The first three candidates fell to Republicans. But Specter's loss Tuesday to Rep. Joe Sestak in Pennsylvania's Democratic senatorial primary cast doubts on Obama's influence and popularity even within his own party — and in a battleground state, no less.

Of course, it's possible that Democrats will fare better than expected this fall. And there's only so much that any president can do to help other candidates, especially in a non-presidential election year.

Still, Obama's poor record thus far could hurt his legislative agenda if Democratic lawmakers decide they need some distance from him as they seek re-election in what is shaping up as a pro-Republican year. Conversely, it might embolden Republican lawmakers and candidates who oppose him.

Embolden them? What have they done for two years but oppose his agenda. Nevertheless, his agenda -- one shared with Harry Reid, Nancy Pelosi and the majority of Dems in Congress, seems to have done pretty well thus far, with historic healthcare legislation and financial regulatory legislation that could pass this month.

But more to the point, sure, Specter was Obama's "hand-picked candidate," though I'd argue that Specter picked himself and forced Obama to support him in exchange for his vote on health care. What, though, has Obama lost when an 80-year old life-long Republican loses a Democratic primary to a Democrat who has a better chance of winning in the fall?

Oh, and Obama's other FAIL?

Creating another bruise for Obama and the Democratic establishment Tuesday, Sen. Blanche Lincoln was forced into a runoff in Arkansas' Democratic senatorial primary. Obama supports her bid for a third term, but he is not as closely associated with her campaign as he was with Specter's.

Hate to point this out, but Blanche opposed the president's (and the party's) most important legislative agenda. Seeing her lose to a more progressive candidate can't sting too much for David Axelrod, I'm thinking.
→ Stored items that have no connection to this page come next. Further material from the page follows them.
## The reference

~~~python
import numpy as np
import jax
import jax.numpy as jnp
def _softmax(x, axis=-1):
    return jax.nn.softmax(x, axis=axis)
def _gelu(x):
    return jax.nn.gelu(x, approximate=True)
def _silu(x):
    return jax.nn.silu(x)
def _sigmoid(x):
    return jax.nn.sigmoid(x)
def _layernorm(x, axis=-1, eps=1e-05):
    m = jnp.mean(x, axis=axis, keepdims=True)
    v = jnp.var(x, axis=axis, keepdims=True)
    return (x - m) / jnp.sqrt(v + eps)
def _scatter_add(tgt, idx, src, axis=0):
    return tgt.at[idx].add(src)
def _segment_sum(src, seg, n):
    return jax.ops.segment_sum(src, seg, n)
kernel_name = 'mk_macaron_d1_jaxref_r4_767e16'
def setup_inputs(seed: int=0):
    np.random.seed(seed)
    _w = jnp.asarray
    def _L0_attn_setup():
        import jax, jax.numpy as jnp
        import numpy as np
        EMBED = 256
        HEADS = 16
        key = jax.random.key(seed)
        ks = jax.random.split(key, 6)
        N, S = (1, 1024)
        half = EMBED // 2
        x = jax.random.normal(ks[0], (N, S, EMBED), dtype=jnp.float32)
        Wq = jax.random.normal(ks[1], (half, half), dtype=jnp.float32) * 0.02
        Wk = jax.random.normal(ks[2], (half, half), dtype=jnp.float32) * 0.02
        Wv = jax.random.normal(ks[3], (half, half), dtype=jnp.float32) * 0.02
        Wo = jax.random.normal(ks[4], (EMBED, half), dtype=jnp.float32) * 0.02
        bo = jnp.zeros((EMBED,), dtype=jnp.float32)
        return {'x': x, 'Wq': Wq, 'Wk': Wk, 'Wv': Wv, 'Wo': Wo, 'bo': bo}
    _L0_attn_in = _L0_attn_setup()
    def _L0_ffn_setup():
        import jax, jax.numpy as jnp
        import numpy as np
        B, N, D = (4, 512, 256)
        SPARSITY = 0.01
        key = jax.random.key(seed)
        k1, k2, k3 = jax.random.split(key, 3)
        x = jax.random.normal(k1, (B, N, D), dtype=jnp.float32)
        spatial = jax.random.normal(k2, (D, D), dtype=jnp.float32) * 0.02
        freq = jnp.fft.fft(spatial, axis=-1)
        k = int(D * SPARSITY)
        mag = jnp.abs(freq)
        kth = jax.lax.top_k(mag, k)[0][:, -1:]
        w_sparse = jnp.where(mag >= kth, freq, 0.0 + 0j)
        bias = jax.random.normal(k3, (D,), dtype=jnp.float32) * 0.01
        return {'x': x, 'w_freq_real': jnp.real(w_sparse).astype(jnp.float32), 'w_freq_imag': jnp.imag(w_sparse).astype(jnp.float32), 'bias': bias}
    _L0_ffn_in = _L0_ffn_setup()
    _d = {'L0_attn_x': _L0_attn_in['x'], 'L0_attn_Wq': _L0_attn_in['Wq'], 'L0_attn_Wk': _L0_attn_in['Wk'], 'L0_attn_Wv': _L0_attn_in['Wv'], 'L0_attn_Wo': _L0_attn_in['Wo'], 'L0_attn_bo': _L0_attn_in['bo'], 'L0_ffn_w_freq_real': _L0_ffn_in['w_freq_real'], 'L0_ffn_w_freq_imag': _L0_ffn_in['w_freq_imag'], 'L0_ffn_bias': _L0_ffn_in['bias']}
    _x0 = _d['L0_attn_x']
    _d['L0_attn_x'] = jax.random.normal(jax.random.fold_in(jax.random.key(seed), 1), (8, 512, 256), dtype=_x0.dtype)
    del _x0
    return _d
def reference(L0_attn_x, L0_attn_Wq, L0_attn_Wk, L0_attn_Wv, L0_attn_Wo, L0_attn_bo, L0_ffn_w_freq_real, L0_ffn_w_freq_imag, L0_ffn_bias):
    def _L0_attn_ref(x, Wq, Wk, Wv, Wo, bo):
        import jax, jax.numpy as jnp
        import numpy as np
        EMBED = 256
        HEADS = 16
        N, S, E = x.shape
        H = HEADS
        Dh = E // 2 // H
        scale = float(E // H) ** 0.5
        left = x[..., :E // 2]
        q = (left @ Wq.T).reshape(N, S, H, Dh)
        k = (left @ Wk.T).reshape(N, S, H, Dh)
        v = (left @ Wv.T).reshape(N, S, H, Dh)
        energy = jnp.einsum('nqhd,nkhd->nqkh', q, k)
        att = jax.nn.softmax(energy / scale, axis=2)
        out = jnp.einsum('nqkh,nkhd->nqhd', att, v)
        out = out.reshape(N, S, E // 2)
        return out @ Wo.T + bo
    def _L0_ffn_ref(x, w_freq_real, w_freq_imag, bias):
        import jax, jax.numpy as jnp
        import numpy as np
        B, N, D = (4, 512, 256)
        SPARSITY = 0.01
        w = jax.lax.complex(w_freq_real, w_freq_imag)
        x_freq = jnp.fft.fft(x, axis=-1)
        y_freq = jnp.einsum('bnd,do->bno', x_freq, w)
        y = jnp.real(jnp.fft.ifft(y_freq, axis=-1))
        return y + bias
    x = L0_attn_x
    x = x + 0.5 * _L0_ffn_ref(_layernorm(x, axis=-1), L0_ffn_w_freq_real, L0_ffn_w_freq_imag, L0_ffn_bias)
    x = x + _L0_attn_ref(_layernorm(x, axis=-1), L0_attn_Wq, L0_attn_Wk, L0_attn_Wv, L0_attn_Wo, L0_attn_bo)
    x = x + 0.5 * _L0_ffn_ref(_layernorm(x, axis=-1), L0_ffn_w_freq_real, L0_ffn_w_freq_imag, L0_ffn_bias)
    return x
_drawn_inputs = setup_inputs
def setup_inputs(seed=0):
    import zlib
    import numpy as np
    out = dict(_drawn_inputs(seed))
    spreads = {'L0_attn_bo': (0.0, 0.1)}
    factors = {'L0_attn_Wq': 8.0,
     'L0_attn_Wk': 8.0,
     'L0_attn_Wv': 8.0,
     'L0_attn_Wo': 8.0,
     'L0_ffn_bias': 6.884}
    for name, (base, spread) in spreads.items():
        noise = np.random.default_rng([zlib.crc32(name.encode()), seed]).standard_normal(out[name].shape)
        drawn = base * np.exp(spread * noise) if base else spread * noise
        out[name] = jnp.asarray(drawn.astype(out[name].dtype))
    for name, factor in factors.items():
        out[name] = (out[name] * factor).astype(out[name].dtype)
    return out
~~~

The fact that she's now facing a run-off is sweeter still since she won't be able to back off on derivatives reform. And, by the way, how much could Obama help in a state that went for McCain in 2008?

Sure, Obama "backed" Specter and Lincoln. The truth is, I can't think of a single instance of a sitting president not "backing" the incumbent in his party when that incumbent faced a primary challenge. You don't slap legislators whose votes you need, primary or not.

This to me, is the deeper analysis then discussions of "coattails."

But then, across Pennsylvania, Kentucky, and Arkansas, Democratic turnout clearly exceeded that of the GOP despite the much-noted zeal of the Tea Partiers. In Kentucky, Conway won with just 44 percent of the Democratic Senate primary vote, but he still managed to pull down 20,000 more votes than Tea Party favorite Rand Paul, who won the GOP Senate primary with 59 percent of the vote and the lion's share of the press coverage for the past three months.

Unions come out of Tuesday's elections with bragging rights not just in Pennsylvania's 12th but also in Arkansas, a state whose work force is almost entirely non-union. Infuriated by Lincoln's opposition to its top legislative priority, the Employee Free Choice Act, several unions, including the Communications Workers and the Steelworkers, decided to show Lincoln's fellow senatorial waverers that there would be a price to pay for opposing the linchpin of labor's legislative agenda.

The AFL-CIO geared up its Working America program, which uses a door-to-door canvass in working-class neighborhoods to enroll voters in the federation's political campaigns. By Tuesday, Working America organizers had canvassed 27 Arkansas towns, knocked on 82,000 doors, and made over 200,000 phone calls to voters. Meanwhile, it, along with non-AFL-CIO member unions such as the Service Employees, spent millions of dollars on anti-Lincoln ads. At 1 a.m. Wednesday, with 94 percent of precincts reporting, Lincoln was pulling down just 45 percent of the vote to Halter's 43 percent, forcing them into a June runoff, and demonstrating labor's capacity to punish anti-labor Democrats in virtually any political terrain.